> [Directions for this task]: Only lines with the string "prepare" should be returned from the data below.

> [Source records]:
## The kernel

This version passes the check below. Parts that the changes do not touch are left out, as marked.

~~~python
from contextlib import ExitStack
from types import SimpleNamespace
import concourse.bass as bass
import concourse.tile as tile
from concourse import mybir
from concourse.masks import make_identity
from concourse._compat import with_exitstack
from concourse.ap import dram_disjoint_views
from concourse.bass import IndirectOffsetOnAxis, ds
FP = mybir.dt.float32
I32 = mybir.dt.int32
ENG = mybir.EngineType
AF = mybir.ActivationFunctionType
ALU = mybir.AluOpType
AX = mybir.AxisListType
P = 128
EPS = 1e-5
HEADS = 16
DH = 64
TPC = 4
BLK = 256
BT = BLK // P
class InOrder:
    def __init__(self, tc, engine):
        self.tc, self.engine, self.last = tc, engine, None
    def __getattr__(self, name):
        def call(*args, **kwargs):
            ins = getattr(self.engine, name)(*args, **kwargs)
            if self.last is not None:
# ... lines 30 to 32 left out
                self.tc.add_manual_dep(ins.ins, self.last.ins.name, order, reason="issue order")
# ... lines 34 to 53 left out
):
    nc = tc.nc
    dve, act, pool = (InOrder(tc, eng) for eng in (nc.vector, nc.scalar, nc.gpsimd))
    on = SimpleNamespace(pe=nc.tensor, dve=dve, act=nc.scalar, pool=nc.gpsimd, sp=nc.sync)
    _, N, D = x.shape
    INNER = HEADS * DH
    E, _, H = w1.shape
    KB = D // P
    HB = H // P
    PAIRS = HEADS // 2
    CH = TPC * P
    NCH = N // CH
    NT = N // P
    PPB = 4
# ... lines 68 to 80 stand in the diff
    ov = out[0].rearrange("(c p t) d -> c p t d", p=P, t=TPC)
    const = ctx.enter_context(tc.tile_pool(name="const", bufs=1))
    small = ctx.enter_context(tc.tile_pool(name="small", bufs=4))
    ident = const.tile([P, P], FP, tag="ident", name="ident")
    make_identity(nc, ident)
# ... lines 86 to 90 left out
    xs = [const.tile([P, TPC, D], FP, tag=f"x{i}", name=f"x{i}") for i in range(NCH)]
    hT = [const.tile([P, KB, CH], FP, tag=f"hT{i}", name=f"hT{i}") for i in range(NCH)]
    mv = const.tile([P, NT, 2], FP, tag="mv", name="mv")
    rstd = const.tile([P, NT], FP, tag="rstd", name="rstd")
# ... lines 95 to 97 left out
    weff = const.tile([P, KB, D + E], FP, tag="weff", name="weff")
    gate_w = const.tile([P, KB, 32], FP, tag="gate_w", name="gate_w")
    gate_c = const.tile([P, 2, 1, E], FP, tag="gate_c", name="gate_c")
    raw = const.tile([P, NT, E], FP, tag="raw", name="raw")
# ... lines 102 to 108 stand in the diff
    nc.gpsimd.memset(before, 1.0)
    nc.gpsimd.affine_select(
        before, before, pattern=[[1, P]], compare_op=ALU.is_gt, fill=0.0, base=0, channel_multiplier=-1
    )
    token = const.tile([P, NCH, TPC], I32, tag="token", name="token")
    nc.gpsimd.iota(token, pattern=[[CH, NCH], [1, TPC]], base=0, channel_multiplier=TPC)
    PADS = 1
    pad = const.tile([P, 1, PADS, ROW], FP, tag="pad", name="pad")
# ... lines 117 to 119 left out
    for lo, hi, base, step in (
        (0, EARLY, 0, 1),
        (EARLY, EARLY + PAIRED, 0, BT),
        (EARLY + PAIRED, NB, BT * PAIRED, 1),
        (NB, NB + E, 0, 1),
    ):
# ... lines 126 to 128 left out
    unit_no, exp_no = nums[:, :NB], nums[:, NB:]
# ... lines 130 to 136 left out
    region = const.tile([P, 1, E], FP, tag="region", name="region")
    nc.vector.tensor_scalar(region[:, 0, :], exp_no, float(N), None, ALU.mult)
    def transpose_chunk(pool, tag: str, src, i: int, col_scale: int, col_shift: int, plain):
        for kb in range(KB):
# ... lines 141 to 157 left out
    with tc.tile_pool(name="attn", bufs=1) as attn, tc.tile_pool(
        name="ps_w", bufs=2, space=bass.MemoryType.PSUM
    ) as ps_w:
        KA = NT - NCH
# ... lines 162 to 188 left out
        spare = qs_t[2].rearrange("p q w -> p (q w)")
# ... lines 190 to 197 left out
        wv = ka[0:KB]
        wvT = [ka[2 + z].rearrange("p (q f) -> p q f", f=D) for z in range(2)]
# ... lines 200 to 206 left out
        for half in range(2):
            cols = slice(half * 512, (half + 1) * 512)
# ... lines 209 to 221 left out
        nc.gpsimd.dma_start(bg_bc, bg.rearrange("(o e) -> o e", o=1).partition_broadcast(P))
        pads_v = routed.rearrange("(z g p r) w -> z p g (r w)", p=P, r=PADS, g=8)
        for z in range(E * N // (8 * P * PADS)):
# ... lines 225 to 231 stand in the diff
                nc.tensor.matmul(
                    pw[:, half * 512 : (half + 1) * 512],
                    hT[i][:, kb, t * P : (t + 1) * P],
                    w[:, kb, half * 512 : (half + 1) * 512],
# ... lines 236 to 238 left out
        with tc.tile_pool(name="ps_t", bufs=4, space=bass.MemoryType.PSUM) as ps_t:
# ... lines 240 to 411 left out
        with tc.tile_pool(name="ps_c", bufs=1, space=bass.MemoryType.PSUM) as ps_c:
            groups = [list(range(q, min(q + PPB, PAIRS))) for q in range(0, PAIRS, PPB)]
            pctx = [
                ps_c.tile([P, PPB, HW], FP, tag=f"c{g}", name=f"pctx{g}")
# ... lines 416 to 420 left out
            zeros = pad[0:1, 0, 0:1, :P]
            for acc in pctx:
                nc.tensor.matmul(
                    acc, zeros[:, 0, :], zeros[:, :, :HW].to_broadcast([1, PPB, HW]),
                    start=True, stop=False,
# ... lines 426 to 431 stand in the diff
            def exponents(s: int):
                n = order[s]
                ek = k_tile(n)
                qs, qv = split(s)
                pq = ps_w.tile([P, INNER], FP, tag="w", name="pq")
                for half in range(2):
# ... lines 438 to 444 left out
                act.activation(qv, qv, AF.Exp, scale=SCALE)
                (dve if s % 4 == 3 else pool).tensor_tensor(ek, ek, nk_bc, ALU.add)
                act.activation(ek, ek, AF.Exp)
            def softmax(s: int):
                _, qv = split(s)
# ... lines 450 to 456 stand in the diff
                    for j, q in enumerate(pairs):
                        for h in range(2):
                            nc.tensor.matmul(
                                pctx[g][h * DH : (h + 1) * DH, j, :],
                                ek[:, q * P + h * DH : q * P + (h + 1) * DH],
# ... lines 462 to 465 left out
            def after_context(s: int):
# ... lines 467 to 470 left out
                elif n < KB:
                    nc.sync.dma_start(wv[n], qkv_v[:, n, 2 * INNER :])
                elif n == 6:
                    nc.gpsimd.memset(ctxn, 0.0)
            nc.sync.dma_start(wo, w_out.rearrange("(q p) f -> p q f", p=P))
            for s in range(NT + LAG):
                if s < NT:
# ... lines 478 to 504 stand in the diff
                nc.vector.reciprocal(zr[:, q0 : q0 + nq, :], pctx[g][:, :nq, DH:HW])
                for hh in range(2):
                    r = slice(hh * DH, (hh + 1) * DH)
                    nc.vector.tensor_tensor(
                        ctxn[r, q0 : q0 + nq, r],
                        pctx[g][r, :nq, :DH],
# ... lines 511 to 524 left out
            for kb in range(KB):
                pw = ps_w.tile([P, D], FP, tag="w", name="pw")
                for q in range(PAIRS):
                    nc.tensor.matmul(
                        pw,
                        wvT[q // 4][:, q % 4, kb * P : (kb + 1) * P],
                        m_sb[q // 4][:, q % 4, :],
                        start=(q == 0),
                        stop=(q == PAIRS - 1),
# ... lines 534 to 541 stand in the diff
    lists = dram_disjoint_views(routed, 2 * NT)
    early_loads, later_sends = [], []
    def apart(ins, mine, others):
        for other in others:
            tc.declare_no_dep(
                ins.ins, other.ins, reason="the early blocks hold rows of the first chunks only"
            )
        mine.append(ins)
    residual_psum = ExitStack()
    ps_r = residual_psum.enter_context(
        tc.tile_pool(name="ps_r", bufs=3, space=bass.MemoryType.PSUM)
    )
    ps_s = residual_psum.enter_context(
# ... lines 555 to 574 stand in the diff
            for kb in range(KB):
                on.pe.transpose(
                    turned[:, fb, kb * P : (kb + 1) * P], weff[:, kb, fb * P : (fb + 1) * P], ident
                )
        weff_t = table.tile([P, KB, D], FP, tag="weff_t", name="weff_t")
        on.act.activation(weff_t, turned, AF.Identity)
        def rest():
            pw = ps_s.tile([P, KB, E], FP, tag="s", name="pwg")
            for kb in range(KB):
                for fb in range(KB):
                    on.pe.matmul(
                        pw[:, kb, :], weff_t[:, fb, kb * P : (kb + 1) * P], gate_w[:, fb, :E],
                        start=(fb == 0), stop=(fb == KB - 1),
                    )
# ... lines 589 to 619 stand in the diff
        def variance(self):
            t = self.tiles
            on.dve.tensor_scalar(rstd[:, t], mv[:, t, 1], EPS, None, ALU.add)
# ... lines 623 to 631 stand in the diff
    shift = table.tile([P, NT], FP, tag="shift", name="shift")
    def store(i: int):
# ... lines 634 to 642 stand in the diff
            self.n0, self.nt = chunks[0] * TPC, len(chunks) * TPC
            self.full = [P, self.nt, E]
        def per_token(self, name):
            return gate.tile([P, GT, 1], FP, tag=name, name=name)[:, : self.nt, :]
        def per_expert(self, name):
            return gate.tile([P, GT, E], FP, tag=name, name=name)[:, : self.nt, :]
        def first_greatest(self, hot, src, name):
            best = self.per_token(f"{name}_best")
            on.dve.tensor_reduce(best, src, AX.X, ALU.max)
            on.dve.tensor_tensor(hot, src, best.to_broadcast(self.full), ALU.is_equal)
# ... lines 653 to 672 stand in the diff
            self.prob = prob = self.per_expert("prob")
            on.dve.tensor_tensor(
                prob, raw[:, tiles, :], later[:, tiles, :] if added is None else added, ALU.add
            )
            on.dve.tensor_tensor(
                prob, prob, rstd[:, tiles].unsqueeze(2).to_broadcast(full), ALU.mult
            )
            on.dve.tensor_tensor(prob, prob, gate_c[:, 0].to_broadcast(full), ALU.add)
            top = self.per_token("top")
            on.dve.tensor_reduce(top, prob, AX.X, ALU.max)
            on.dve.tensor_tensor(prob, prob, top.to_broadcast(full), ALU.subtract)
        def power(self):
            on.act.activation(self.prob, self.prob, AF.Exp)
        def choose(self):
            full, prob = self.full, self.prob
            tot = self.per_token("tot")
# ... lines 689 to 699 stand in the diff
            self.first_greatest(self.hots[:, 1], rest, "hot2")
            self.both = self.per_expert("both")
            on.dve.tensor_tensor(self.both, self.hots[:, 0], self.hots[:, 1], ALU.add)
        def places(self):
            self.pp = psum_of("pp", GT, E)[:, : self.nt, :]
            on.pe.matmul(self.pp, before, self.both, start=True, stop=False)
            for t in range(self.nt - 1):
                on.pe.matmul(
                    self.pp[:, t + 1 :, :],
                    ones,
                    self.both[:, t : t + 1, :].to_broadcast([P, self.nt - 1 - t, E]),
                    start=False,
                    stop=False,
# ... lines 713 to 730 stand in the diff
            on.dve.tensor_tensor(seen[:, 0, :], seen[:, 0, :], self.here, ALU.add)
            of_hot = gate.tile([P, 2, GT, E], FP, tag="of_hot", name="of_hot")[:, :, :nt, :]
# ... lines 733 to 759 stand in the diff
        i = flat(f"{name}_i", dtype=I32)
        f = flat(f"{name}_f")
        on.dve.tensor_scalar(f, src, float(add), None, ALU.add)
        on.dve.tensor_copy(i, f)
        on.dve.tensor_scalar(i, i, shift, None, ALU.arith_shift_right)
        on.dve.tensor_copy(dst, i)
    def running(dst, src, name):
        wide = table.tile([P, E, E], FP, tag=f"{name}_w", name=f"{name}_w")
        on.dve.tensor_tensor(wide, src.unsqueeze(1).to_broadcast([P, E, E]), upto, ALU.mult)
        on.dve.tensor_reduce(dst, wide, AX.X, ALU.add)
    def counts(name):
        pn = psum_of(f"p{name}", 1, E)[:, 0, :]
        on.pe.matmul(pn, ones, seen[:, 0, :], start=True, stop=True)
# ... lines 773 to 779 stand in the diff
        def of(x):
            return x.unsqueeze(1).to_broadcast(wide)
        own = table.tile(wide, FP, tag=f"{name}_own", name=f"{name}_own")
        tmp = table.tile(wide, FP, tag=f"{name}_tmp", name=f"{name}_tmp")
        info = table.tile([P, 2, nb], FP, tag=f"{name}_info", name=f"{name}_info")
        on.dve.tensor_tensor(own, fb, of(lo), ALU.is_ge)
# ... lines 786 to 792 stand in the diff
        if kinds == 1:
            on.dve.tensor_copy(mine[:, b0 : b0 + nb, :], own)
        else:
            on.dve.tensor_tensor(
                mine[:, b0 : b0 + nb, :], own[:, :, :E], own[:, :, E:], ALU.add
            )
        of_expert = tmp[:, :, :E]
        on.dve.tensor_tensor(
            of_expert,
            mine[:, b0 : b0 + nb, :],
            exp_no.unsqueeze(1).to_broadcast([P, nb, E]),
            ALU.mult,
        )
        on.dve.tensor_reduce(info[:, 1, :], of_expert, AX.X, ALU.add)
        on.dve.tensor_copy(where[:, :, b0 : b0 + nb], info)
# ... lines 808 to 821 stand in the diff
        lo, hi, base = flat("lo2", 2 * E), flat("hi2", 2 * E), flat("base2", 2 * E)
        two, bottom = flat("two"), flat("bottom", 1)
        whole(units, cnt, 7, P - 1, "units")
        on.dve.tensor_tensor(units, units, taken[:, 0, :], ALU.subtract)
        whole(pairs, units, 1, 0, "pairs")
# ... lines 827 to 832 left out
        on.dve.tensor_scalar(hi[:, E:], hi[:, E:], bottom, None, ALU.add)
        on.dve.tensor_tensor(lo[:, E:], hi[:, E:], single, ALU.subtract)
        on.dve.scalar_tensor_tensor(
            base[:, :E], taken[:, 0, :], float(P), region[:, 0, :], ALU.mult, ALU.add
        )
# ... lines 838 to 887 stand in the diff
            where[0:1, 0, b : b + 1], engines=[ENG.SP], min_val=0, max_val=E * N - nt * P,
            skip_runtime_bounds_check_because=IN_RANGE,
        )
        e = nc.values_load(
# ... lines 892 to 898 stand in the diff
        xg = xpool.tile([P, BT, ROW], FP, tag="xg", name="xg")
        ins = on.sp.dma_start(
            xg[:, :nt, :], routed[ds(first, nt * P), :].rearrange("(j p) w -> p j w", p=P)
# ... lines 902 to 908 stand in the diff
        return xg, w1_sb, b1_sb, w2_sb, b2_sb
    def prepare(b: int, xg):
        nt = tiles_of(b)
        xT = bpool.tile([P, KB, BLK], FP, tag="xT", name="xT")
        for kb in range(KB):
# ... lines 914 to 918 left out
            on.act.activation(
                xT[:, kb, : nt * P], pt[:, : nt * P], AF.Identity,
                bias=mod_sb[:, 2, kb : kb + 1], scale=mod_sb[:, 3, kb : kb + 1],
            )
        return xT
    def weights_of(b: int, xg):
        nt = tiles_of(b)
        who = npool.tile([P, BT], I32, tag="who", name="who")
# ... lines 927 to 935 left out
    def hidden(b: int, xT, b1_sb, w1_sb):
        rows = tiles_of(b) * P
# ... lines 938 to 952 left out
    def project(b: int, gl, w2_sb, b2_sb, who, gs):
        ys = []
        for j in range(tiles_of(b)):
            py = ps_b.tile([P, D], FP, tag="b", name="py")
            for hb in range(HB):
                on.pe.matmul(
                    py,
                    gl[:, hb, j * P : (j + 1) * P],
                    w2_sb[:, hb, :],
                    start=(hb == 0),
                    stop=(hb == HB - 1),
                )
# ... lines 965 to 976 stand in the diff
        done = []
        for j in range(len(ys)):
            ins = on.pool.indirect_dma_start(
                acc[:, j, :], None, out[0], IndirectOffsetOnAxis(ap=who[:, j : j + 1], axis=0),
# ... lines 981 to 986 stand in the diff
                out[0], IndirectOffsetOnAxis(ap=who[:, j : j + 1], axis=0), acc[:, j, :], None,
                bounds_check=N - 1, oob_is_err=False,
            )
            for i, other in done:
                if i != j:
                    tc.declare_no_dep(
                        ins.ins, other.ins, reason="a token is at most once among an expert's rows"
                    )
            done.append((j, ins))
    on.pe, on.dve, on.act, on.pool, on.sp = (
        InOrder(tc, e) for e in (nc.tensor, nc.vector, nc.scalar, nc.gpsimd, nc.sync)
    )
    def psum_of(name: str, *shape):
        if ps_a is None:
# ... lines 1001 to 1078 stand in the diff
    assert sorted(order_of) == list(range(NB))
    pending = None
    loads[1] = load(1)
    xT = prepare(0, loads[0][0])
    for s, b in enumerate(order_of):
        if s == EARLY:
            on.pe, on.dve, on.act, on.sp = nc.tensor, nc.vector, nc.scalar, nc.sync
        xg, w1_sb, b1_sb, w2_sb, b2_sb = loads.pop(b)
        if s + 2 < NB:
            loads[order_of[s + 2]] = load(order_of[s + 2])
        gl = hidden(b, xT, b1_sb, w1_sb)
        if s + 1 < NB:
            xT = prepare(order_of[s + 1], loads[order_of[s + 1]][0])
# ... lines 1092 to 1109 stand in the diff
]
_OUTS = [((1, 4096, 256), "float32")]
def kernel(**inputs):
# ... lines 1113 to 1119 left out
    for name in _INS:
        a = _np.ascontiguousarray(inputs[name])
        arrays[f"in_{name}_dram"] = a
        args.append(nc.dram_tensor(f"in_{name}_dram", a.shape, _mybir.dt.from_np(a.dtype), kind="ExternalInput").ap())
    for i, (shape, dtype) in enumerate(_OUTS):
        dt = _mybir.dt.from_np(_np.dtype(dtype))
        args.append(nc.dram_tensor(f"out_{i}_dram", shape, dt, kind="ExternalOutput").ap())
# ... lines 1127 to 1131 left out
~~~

> [Output below]:
    def prepare(b: int, xg):
    xT = prepare(0, loads[0][0])
            xT = prepare(order_of[s + 1], loads[order_of[s + 1]][0])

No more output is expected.